Locate the word "four" in the entries below, then gather every line that holds it.

Start of RECORD EXTRACTS

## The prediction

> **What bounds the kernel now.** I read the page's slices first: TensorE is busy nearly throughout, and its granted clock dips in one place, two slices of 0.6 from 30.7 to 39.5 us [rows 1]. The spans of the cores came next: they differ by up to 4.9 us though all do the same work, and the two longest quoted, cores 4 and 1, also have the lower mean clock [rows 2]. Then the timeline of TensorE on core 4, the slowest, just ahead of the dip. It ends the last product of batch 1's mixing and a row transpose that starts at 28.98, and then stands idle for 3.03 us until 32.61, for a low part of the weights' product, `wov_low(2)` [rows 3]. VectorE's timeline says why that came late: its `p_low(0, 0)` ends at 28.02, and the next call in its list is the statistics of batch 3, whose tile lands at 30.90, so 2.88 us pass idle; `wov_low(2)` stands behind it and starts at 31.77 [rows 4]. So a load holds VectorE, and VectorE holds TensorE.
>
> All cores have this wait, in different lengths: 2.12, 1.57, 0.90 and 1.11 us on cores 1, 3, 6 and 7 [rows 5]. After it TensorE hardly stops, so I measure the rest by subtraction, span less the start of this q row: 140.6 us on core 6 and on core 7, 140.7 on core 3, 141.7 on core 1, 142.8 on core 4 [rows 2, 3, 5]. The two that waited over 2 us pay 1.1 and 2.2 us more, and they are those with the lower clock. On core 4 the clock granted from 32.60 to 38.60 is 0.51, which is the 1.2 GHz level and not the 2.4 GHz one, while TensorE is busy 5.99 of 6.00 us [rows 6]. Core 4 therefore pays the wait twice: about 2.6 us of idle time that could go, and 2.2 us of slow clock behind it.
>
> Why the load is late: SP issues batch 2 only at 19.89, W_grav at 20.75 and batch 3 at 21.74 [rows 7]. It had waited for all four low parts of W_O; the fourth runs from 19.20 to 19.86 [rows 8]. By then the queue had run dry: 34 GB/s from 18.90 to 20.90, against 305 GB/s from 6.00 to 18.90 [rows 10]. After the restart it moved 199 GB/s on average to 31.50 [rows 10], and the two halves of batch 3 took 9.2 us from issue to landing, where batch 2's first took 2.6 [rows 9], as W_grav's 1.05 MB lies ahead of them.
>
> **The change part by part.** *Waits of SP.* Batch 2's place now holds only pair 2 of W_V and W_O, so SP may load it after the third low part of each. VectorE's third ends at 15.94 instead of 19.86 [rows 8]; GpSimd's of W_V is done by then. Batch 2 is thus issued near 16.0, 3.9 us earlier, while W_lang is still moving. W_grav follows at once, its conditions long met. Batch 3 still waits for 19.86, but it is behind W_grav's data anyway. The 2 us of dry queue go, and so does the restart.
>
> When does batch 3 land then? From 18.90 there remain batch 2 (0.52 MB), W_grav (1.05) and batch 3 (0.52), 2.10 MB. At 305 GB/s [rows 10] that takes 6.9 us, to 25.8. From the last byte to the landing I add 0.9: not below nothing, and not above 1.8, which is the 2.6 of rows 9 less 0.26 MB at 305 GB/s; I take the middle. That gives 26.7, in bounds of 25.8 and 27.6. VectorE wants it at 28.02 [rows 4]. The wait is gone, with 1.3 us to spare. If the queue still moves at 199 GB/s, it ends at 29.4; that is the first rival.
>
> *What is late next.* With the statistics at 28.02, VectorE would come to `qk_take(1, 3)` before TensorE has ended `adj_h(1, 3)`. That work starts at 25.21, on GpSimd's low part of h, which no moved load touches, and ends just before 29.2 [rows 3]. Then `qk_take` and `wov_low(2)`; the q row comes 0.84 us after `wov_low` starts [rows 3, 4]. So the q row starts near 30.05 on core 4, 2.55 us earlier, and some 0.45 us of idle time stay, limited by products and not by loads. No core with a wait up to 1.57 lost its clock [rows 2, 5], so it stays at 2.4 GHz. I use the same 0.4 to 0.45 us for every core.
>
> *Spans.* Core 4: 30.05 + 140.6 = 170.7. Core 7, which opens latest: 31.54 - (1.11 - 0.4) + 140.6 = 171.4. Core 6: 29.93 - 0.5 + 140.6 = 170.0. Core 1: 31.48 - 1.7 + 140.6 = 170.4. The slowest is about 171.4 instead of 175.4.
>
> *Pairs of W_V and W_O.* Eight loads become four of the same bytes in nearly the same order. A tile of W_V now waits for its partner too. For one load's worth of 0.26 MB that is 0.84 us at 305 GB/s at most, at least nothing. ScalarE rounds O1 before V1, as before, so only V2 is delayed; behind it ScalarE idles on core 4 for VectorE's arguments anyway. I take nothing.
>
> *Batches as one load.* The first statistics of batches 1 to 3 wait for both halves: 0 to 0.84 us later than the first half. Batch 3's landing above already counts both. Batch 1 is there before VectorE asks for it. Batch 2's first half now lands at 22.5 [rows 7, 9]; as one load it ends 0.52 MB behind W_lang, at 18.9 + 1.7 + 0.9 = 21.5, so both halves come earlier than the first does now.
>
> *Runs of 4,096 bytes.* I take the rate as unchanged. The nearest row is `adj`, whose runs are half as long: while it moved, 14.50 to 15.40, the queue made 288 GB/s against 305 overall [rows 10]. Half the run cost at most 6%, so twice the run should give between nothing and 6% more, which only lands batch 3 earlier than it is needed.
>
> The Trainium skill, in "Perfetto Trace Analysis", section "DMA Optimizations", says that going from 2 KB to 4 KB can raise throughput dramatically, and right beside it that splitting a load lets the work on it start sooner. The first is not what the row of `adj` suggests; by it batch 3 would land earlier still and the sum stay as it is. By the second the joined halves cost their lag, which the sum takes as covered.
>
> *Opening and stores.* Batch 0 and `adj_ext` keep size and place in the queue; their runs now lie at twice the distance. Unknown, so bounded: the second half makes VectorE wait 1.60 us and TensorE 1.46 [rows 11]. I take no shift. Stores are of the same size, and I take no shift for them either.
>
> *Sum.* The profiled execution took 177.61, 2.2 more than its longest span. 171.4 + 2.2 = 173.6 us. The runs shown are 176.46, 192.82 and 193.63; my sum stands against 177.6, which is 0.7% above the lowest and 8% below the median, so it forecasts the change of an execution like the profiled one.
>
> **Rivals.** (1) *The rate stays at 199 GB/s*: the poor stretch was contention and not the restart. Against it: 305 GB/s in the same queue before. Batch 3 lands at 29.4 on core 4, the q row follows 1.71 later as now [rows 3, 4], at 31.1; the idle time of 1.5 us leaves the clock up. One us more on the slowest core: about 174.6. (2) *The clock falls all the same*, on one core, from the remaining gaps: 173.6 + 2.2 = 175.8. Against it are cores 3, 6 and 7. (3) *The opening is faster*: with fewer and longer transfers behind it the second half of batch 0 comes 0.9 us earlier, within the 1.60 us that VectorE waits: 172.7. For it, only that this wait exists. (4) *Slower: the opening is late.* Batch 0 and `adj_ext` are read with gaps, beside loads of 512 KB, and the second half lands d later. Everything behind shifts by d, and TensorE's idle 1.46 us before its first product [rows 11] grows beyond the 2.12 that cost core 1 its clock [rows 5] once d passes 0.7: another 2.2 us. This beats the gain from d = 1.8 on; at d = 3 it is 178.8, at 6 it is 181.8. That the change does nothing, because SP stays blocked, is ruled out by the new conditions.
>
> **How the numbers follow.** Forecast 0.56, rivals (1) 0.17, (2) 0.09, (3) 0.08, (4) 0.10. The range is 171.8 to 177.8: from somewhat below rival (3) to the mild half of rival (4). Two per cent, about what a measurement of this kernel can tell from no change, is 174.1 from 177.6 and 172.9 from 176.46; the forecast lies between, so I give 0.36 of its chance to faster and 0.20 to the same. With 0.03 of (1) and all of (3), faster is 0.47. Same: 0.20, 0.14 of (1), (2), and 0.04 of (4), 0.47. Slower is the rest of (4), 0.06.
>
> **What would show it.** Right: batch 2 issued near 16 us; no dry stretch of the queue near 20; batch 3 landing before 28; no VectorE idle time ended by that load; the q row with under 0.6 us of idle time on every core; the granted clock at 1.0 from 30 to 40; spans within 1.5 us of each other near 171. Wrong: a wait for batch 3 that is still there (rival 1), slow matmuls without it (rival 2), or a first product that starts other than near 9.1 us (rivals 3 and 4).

End of RECORD EXTRACTS

**WRITTEN RESPONSE**
> Why the load is late: SP issues batch 2 only at 19.89, W_grav at 20.75 and batch 3 at 21.74 [rows 7]. It had waited for all four low parts of W_O; the fourth runs from 19.20 to 19.86 [rows 8]. By then the queue had run dry: 34 GB/s from 18.90 to 20.90, against 305 GB/s from 6.00 to 18.90 [rows 10]. After the restart it moved 199 GB/s on average to 31.50 [rows 10], and the two halves of batch 3 took 9.2 us from issue to landing, where batch 2's first took 2.6 [rows 9], as W_grav's 1.05 MB lies ahead of them.
> *Pairs of W_V and W_O.* Eight loads become four of the same bytes in nearly the same order. A tile of W_V now waits for its partner too. For one load's worth of 0.26 MB that is 0.84 us at 305 GB/s at most, at least nothing. ScalarE rounds O1 before V1, as before, so only V2 is delayed; behind it ScalarE idles on core 4 for VectorE's arguments anyway. I take nothing.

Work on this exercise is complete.